▼

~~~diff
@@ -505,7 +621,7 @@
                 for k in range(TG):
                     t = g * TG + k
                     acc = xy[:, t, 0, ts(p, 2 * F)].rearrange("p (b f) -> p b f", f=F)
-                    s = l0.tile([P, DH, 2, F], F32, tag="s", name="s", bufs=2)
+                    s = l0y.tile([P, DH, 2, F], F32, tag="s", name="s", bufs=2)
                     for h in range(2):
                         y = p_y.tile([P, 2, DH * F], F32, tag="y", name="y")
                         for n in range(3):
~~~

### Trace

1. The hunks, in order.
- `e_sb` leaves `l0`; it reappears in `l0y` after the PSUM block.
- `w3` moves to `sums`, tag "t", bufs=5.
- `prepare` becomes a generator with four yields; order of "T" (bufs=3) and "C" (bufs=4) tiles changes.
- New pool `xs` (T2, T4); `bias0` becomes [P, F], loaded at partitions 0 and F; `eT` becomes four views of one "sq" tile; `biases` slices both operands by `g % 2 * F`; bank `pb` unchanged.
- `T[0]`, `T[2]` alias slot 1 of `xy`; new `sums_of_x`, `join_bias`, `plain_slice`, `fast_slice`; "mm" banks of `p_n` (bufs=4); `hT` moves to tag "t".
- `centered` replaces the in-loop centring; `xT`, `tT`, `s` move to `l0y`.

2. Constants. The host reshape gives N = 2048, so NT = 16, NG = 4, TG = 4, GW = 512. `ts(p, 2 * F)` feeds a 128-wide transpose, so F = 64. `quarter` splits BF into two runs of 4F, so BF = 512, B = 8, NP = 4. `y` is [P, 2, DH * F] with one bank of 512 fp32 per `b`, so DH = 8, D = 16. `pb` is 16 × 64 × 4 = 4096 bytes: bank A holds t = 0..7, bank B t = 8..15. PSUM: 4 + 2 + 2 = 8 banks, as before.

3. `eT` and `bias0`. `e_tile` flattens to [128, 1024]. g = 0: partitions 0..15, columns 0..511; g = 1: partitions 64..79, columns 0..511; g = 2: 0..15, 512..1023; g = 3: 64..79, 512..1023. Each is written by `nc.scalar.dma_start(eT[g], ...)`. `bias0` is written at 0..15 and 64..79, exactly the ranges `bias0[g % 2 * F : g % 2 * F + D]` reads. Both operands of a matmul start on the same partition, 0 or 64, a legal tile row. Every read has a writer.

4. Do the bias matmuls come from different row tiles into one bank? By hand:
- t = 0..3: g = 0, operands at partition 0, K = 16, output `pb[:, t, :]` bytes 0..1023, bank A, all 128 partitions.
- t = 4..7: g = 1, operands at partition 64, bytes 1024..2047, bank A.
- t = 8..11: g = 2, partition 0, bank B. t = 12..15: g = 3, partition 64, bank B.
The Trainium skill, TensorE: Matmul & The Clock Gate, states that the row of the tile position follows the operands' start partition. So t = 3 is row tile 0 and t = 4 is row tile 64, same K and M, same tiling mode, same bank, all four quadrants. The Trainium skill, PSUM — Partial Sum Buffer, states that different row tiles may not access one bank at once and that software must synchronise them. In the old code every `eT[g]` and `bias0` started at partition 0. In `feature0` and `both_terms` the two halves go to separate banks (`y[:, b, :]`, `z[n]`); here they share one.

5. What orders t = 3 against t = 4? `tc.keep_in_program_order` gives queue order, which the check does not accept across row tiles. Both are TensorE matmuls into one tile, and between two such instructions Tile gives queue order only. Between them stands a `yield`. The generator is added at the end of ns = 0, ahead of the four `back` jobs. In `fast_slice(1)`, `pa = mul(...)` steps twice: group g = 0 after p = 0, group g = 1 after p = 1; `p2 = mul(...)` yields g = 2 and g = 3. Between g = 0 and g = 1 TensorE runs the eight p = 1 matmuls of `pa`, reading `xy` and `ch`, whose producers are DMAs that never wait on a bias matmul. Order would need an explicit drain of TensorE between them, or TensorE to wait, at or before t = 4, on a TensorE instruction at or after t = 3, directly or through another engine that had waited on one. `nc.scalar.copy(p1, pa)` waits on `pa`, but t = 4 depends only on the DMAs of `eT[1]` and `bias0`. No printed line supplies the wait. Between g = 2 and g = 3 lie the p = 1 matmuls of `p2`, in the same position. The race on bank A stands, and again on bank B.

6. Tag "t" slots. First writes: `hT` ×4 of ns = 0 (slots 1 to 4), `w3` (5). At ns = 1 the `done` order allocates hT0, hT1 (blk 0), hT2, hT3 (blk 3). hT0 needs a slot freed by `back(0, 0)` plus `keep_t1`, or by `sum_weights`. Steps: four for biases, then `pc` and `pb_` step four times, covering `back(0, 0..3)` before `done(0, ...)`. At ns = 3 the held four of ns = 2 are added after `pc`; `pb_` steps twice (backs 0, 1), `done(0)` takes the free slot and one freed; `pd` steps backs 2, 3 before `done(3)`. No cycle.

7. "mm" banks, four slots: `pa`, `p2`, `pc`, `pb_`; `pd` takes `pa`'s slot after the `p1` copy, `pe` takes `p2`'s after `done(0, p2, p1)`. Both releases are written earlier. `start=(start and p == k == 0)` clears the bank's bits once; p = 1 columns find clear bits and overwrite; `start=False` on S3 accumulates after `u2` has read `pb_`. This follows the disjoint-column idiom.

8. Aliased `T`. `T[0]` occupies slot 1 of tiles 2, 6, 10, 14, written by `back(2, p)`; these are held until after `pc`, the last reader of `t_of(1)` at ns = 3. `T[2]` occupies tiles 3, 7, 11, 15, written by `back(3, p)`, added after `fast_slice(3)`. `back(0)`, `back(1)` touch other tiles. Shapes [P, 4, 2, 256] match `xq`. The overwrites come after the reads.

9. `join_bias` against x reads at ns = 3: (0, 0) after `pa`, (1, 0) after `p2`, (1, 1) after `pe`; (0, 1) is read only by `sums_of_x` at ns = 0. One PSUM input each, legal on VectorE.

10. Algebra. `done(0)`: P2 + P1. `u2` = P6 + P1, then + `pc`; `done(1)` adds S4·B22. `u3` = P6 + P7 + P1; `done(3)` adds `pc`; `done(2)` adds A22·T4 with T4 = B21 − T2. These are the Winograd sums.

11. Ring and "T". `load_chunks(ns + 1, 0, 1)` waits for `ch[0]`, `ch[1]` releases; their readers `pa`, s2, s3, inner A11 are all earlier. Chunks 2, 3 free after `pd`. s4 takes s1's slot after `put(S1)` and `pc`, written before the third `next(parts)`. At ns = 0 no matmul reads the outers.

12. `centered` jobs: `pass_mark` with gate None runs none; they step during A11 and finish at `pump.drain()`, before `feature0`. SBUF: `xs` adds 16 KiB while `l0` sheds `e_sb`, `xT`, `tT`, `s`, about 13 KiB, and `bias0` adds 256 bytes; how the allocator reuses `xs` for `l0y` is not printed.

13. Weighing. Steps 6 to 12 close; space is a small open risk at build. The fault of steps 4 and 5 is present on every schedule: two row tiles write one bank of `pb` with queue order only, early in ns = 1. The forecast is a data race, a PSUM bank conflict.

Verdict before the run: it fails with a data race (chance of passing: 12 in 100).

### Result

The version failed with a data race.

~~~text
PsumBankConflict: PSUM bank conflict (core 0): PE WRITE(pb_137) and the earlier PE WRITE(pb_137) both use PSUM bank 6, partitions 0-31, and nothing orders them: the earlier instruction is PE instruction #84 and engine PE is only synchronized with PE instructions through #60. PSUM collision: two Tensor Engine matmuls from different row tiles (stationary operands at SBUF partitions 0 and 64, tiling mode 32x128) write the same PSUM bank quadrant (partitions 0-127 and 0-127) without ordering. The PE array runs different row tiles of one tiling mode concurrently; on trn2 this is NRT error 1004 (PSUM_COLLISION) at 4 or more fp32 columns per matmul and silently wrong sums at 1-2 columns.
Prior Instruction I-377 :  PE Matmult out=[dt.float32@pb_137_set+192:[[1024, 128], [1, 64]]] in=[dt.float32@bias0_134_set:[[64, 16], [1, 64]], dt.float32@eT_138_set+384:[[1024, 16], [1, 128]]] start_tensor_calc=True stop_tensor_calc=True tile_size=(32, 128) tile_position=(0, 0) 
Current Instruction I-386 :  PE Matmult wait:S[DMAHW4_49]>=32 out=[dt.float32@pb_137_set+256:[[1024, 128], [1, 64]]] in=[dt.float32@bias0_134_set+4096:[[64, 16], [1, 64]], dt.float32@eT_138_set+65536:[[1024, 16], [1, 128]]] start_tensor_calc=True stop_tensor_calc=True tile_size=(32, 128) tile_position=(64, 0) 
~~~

▲

_Aim of the task_
Everything from the line containing "the Winograd sums." through the line containing "11. Ring and" in the material above should be retyped exactly, both ends included, and nothing more.

_Answer to this exercise_
10. Algebra. `done(0)`: P2 + P1. `u2` = P6 + P1, then + `pc`; `done(1)` adds S4·B22. `u3` = P6 + P7 + P1; `done(3)` adds `pc`; `done(2)` adds A22·T4 with T4 = B21 − T2. These are the Winograd sums.

11. Ring and "T". `load_chunks(ns + 1, 0, 1)` waits for `ch[0]`, `ch[1]` releases; their readers `pa`, s2, s3, inner A11 are all earlier. Chunks 2, 3 free after `pd`. s4 takes s1's slot after `put(S1)` and `pc`, written before the third `next(parts)`. At ns = 0 no matmul reads the outers.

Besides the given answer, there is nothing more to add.